Generative AI, which can create an entire suite of content based on a few prompts, has the potential to be a transformative technology driving enormous productivity gains, incremental economic growth and disruption in the process, he says.
Even with the long-term prospects of AI, Wieting notes that there aren’t many “pure play” AI opportunities in public markets. “The majority of AI development is occurring in larger companies with varied interests beyond AI,” he explains.
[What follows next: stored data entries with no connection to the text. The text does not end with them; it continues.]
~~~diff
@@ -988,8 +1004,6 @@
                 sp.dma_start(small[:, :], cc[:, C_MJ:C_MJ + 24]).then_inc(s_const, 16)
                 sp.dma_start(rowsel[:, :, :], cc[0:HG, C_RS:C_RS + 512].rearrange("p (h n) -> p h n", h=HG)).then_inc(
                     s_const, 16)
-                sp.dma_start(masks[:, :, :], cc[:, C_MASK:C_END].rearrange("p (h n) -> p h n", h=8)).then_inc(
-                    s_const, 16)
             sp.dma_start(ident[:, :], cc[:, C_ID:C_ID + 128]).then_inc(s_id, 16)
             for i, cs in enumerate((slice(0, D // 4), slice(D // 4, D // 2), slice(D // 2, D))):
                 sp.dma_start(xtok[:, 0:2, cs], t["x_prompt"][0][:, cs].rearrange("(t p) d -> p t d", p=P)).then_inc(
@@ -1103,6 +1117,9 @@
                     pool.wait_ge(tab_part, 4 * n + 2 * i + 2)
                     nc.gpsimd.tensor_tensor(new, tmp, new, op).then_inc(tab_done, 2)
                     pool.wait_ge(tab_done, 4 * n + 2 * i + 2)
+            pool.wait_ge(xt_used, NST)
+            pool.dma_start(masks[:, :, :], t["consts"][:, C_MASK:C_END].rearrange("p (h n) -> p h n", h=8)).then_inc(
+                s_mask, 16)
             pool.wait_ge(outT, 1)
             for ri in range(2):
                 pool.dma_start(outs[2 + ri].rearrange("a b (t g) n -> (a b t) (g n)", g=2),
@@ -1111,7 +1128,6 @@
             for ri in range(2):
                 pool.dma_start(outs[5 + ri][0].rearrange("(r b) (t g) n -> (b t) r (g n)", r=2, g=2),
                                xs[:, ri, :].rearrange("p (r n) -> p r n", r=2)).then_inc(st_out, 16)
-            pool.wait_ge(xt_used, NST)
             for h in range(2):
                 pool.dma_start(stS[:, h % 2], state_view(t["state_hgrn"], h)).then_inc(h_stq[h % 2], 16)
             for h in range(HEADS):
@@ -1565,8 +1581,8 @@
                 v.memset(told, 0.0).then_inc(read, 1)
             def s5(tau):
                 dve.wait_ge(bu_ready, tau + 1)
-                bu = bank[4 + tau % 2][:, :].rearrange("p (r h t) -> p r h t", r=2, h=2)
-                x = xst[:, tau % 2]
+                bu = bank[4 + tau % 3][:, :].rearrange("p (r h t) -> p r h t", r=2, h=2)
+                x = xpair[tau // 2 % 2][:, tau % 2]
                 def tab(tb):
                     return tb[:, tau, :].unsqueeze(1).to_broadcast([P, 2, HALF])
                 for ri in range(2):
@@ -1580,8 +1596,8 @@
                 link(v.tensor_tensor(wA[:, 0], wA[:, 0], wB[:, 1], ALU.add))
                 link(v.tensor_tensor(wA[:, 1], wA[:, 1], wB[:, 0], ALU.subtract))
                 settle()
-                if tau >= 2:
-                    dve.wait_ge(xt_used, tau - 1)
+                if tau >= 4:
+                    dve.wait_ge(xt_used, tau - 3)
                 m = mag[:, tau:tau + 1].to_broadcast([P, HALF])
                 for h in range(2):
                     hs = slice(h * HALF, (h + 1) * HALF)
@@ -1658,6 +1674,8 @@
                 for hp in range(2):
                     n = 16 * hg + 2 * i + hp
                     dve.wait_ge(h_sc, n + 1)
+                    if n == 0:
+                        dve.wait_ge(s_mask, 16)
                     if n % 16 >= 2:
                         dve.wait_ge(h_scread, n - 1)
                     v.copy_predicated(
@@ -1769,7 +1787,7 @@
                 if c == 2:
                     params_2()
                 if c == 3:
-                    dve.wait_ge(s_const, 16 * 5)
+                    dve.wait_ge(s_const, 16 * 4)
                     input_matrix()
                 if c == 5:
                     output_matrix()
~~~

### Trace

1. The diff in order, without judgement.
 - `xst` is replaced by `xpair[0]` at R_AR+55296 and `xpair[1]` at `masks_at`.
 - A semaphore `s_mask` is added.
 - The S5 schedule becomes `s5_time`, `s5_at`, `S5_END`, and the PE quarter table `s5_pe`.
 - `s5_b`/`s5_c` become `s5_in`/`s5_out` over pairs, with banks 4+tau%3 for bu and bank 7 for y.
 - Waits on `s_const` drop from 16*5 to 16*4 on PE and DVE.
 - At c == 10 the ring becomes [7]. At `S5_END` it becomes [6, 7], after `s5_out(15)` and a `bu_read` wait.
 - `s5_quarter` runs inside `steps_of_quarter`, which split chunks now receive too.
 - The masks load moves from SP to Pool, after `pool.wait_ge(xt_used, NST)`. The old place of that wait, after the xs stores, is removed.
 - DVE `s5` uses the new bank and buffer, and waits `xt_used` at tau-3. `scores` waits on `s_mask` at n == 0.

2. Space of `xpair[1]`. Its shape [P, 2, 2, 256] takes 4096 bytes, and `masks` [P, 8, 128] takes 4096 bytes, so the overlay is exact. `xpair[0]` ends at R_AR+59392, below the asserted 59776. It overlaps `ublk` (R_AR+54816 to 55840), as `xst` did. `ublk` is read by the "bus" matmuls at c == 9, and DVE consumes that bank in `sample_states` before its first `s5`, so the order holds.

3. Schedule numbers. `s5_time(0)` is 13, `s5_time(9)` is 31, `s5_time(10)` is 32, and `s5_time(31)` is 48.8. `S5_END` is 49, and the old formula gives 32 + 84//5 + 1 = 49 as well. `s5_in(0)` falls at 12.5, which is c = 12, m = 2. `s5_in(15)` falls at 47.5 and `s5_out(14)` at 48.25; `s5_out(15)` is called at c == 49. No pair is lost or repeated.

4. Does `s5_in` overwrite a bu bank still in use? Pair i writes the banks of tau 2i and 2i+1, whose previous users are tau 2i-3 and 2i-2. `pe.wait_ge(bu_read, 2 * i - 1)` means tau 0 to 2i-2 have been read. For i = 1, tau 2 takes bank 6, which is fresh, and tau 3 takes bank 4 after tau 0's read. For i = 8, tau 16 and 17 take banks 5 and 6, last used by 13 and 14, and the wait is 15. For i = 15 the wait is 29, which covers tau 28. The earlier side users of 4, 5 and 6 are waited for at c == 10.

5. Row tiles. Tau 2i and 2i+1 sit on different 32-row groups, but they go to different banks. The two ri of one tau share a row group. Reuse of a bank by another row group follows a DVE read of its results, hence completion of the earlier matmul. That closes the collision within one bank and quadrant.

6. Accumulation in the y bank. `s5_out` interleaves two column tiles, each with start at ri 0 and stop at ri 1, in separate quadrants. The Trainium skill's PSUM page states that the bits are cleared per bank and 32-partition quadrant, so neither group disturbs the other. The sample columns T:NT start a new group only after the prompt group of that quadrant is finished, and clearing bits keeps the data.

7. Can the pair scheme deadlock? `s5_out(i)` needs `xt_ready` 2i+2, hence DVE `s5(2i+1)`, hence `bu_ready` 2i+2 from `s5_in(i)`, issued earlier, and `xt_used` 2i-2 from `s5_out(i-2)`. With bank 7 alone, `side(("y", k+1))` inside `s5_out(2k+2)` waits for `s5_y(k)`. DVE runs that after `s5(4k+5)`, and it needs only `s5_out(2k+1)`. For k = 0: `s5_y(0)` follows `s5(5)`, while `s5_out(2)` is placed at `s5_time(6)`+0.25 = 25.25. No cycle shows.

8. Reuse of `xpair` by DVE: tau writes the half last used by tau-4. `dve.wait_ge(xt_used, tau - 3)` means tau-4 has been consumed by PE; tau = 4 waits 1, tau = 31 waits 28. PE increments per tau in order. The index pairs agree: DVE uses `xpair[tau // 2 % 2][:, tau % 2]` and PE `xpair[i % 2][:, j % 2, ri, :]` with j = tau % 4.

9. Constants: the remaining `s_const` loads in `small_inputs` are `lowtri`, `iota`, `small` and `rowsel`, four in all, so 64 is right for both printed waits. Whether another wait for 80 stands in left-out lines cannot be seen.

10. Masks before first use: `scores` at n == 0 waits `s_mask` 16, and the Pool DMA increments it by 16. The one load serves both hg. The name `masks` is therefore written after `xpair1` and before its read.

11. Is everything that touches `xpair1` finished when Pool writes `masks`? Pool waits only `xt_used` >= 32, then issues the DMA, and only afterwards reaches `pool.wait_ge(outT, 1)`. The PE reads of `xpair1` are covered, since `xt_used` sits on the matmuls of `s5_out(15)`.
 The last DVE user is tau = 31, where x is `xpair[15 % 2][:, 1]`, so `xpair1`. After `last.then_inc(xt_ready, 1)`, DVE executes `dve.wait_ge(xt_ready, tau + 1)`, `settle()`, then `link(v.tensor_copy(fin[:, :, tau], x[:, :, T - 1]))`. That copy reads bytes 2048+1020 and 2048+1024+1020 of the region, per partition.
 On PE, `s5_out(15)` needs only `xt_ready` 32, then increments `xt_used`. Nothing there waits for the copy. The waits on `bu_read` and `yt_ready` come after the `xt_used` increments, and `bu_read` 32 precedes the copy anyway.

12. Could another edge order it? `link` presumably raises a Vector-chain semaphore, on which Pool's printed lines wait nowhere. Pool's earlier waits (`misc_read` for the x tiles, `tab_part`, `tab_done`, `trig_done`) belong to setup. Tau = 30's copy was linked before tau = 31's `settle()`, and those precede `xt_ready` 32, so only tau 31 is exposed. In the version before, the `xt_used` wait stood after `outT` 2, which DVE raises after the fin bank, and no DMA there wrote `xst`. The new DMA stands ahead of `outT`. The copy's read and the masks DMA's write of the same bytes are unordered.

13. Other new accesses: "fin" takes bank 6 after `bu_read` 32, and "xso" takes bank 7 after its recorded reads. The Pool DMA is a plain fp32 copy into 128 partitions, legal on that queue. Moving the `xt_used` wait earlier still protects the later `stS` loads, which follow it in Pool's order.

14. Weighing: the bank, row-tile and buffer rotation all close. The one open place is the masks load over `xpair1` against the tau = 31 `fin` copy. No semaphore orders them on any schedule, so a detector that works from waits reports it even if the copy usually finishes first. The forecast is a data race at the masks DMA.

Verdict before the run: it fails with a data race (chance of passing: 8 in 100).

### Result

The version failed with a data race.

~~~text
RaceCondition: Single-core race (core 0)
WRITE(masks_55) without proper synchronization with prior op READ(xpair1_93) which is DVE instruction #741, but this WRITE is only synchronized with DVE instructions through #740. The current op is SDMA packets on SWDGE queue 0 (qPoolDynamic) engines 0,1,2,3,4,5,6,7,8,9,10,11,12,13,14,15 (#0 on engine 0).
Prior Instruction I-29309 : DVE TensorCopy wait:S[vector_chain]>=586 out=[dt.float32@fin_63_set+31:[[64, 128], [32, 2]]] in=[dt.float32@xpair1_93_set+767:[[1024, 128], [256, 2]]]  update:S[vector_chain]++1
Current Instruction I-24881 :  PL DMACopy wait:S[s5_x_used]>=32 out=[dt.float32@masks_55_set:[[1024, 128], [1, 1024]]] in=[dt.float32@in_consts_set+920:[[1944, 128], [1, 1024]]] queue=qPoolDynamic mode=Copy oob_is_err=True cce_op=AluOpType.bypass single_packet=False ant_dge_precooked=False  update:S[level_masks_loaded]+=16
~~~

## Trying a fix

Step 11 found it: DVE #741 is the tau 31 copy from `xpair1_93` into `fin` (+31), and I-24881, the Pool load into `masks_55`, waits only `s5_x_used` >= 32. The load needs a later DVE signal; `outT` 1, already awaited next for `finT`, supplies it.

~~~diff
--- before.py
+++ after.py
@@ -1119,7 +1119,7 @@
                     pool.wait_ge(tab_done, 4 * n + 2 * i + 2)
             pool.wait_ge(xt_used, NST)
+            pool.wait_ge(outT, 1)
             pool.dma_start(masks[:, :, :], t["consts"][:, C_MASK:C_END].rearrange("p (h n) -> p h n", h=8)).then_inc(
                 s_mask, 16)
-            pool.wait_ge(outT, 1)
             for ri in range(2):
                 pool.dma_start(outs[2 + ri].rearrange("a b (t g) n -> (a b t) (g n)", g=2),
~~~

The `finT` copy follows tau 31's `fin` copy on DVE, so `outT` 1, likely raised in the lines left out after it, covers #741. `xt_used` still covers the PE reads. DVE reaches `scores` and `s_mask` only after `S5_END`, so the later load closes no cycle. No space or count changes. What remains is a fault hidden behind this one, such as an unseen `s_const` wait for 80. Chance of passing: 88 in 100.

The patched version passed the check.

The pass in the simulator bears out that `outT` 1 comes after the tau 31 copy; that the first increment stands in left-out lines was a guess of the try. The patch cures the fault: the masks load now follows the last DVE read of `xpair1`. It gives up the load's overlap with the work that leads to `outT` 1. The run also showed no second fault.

For example, Microsoft is the largest shareholder of OpenAI, the company behind the AI chatbot ChatGPT.
Still, he sees growth potential in companies that facilitate its infrastructure, such as hardware manufacturers and cloud computing vendors, that provide the essential computing and infrastructure that support AI as the new technology is integrated into everyday life.
Wieting adds that other parts of the ecosystem to watch for include semiconductor capital equipment makers as well as cyber security companies — a deeply underrated beneficiary of the rapid growth in AI to come as risks related to regulation and data privacy rear their heads in the new industry.
These new areas of growth potential are part of his recommendation for investors to begin their pivot away from a portfolio that consists only of defensive equities. “Everyone’s still waiting for the bad news to happen, but look at what’s happened this year with double-digit gains in equities,” says Wieting. “If you didn’t stay invested for that period, think about what that can mean for your performance versus the benchmark.”